Task item. For the records that follow, say how many lines have the word "matmul" in them. Write the number and nothing more.

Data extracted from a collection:
----------------------------------------
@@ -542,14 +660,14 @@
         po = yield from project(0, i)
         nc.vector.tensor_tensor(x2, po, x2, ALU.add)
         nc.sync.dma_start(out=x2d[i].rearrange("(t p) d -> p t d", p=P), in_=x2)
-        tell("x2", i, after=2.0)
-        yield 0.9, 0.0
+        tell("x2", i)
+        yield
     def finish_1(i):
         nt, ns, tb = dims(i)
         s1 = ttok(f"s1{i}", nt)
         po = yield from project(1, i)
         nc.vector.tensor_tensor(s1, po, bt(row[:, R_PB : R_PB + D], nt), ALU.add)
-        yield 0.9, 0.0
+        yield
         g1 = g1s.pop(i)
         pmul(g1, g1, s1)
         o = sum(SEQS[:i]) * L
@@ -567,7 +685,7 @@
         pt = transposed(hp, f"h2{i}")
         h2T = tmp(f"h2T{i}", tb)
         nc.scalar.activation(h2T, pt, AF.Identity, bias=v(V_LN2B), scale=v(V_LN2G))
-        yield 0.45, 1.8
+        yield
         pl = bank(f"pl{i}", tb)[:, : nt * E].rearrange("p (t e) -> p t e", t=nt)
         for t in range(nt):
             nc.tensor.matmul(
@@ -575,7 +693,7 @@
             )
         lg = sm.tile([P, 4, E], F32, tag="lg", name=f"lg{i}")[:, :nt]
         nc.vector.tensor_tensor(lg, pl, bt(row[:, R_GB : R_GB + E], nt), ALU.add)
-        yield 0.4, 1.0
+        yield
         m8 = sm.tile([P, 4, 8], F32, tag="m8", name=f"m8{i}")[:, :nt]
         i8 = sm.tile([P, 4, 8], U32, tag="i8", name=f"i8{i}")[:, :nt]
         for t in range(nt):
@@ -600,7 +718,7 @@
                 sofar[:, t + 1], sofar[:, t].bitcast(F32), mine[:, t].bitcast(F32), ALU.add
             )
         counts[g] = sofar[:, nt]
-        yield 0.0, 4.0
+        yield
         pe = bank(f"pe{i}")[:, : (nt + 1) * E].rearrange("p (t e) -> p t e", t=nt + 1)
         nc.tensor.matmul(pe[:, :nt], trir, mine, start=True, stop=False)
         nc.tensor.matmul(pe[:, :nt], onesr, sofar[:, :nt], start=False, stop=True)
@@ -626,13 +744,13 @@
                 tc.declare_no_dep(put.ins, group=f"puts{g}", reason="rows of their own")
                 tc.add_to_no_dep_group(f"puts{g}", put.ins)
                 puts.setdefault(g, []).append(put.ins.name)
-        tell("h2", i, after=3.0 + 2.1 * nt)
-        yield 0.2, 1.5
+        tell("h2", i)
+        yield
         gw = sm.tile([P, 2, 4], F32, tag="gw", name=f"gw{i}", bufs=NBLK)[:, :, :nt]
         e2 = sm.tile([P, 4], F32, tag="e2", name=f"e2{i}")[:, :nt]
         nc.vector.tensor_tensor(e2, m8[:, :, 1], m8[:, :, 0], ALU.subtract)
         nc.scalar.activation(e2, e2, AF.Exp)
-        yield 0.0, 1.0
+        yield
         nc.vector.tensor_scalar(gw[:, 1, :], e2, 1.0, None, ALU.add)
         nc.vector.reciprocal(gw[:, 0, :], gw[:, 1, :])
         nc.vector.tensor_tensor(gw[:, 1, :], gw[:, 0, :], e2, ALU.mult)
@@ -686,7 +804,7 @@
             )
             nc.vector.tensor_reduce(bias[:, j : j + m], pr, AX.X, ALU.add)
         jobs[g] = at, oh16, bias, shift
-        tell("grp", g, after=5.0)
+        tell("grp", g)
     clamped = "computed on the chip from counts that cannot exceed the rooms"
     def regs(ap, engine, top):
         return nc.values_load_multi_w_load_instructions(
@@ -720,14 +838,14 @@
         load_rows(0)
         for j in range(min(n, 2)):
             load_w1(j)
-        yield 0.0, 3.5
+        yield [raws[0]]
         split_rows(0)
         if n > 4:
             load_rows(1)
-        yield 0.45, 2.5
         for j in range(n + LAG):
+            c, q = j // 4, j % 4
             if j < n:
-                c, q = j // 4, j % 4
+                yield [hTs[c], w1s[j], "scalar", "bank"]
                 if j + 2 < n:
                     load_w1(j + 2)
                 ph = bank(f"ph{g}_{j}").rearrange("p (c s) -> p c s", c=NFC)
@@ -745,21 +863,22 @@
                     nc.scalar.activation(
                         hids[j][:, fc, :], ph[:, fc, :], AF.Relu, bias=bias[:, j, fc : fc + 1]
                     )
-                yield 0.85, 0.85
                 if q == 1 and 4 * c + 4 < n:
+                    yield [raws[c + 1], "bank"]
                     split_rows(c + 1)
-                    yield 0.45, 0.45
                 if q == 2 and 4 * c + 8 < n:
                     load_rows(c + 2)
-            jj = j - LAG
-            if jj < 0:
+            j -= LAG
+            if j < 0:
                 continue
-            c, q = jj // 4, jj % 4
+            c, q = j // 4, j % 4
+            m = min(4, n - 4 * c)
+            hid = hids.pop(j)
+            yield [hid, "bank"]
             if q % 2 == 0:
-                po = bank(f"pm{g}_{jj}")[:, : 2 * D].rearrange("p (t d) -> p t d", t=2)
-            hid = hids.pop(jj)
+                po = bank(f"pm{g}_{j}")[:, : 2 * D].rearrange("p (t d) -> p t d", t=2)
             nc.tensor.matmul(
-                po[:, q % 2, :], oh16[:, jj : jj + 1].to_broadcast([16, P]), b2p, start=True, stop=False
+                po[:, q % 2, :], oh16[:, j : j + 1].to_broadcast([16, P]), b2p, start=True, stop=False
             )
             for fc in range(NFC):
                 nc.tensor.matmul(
----------------------------------------
Written reply. 5